Kennedy himself elsewhere and recently rejected that kind of justification for criminal law. In 1986, the Supreme Court, in Bowers v. Hardwick, upheld a law making sodomy a crime. In 2003, in Lawrence v. Texas, the Court overruled Bowers and declared such laws unconstitutional. In the majority opinion Kennedy wrote:

It must be acknowledged, of course, that the Court in Bowers was making the broader point that for centuries there have been powerful voices to condemn homosexual conduct as immoral. The condemnation has been shaped by religious beliefs, conceptions of right and acceptable behavior, and respect for the traditional family. For many persons these are not trivial concerns but profound and deep convictions accepted as ethical and moral principles to which they aspire and which thus determine the course of their lives. These considerations do not answer the question before us, however. The issue is whether the majority may use the power of the State to enforce these views on the whole society through operation of the criminal law.

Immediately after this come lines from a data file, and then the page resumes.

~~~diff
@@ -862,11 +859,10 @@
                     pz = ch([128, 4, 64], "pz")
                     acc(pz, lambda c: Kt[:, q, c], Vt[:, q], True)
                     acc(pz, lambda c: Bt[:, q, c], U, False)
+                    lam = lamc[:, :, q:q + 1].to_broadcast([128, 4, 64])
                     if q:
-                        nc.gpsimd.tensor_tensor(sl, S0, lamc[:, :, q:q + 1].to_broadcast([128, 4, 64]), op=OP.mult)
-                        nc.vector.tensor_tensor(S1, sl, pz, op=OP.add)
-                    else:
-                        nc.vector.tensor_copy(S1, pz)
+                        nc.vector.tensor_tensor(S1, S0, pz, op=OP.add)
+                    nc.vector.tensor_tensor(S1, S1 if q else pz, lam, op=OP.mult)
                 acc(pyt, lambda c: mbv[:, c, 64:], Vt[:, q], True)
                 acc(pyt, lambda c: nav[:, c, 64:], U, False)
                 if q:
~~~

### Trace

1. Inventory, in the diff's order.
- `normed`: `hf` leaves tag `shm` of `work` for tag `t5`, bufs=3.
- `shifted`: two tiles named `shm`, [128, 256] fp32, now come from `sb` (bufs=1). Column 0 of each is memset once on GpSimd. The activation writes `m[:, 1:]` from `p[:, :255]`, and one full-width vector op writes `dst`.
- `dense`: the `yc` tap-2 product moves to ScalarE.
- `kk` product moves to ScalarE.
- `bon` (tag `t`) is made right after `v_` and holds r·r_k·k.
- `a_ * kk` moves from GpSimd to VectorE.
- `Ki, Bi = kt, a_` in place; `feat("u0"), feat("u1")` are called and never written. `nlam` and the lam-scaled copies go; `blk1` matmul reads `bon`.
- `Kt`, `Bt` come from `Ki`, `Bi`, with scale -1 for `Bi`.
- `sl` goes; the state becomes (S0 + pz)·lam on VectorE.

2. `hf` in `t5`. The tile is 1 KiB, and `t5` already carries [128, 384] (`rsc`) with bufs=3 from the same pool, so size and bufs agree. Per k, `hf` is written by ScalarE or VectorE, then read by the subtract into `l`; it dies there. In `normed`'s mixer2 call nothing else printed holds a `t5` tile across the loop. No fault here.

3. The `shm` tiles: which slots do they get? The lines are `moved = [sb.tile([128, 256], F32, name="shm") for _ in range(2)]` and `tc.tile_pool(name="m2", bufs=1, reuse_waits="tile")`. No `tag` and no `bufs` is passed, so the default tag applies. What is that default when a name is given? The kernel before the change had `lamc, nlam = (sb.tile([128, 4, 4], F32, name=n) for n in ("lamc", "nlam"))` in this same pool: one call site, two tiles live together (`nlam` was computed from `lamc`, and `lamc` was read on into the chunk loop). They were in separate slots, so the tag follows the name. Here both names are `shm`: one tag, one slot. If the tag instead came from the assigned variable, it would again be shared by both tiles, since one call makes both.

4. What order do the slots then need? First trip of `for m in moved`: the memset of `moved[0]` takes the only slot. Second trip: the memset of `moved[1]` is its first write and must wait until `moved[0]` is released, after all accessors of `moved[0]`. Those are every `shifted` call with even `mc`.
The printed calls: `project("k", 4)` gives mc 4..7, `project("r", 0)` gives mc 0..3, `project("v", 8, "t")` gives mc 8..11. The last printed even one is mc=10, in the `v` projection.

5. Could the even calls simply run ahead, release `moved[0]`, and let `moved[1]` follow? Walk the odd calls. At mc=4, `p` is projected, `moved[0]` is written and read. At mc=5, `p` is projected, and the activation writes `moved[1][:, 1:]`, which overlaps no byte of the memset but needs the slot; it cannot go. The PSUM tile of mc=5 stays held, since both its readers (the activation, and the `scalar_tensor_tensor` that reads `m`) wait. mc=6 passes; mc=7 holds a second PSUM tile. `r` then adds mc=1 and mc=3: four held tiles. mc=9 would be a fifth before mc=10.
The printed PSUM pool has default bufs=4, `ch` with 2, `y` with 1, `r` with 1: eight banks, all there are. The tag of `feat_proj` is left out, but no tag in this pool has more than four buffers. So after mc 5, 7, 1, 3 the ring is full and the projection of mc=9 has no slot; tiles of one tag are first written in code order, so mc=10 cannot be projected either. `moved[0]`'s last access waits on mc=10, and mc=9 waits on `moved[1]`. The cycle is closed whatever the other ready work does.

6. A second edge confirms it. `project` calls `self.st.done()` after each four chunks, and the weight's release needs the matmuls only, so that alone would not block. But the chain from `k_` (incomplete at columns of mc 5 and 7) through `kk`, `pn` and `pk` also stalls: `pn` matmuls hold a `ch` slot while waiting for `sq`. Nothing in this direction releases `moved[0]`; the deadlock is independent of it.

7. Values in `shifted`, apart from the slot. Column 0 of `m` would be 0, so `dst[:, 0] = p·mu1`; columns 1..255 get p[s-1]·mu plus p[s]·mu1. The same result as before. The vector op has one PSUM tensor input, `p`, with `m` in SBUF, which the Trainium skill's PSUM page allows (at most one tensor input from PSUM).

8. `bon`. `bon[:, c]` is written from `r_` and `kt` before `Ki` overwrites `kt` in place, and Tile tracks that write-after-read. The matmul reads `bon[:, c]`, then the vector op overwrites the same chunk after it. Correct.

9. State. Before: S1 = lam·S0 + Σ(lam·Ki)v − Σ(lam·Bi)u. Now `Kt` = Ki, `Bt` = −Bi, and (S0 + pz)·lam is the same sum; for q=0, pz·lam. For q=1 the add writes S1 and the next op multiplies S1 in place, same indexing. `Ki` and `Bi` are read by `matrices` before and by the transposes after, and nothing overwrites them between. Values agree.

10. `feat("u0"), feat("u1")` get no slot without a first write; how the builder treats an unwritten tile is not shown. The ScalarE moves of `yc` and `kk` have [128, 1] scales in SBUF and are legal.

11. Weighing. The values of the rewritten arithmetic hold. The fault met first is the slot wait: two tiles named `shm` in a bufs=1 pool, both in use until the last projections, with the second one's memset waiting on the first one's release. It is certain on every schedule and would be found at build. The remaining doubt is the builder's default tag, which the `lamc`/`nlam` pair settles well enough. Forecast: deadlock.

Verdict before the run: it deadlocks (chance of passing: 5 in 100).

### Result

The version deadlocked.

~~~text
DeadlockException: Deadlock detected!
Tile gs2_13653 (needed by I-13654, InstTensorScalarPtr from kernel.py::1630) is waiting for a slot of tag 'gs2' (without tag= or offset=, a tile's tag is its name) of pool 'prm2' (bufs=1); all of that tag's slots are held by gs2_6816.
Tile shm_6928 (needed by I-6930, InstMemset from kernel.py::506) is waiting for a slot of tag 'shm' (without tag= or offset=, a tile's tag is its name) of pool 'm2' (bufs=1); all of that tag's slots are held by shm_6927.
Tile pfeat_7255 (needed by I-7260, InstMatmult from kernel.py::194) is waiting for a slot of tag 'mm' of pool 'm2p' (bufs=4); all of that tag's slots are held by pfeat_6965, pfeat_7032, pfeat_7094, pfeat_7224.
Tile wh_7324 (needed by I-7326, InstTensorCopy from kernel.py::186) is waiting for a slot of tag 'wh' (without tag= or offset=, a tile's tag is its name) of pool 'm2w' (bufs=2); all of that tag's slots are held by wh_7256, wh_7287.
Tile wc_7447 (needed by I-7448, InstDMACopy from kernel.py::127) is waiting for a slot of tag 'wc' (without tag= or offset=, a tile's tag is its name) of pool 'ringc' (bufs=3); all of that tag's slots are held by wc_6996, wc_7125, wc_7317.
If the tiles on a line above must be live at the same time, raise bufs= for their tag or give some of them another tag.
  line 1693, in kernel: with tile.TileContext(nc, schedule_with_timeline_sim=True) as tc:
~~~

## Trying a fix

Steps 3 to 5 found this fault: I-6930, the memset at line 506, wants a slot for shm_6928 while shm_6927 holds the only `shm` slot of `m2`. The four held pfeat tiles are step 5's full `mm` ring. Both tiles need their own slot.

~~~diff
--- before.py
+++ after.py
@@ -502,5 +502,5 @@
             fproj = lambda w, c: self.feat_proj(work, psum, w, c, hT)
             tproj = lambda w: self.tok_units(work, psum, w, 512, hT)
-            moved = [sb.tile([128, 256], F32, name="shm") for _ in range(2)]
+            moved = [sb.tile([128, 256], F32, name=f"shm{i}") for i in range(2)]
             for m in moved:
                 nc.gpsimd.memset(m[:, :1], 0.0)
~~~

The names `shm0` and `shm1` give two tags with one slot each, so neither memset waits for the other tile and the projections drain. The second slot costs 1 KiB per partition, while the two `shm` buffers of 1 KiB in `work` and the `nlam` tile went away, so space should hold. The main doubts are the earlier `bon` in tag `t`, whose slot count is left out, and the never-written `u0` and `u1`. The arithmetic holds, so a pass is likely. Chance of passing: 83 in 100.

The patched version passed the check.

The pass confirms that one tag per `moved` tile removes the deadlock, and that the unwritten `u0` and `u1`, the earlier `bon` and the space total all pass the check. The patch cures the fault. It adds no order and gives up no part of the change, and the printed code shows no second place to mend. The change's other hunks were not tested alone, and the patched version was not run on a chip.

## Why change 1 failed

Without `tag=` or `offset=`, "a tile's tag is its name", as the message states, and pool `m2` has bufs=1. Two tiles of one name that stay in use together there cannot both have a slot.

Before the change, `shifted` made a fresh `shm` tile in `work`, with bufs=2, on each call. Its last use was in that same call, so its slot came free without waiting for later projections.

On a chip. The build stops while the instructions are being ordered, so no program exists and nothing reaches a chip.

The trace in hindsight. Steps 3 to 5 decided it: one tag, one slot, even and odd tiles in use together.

He concluded, quoting from the three-justice Casey opinion, “Our obligation is to define the liberty of all, not to mandate our own moral code.”

3.

What does Gonzales v. Carhart portend? Kennedy may—or may not—want to retain basic abortion rights, but his unfortunate opinion will provide comfort and quotations for those who do not. Two of the justices—Clarence Thomas and Antonin Scalia—took this occasion to repeat their view that “the Court’s abortion jurisprudence, including Casey and Roe v. Wade, has no basis in the Constitution.” They would vote to deny all abortion rights at any opportunity. The two newest justices—Chief Justice Roberts and Alito—joined Kennedy’s opinion and did not write separately. But their votes show how little their assurances to the Senate that they would respect precedent are worth. Roberts said, in his confirmation hearings, that he would not overrule a past decision unless it had proved “unworkable” or its basis in law had been eroded by other Supreme Court decisions.8 Stenberg v. Carhart was not unworkable and has not been eroded, but he voted to overrule it without even offering an explanation.

A study has shown that O’Connor was the swing vote in thirty-one of the 5–4 Supreme Court decisions treating a variety of issues—not only abortion but also affirmative action, race, and government control of election expenses.9 We must now regard all these decisions as vulnerable to reconsideration and reversal in the next several years as the fiercely conservative justices set out to rewrite American constitutional law without much caring about the logic of the arguments they use to do so. Bush’s appointment of Roberts and Alito may prove to be among the worst of the many disasters of his miserable administration.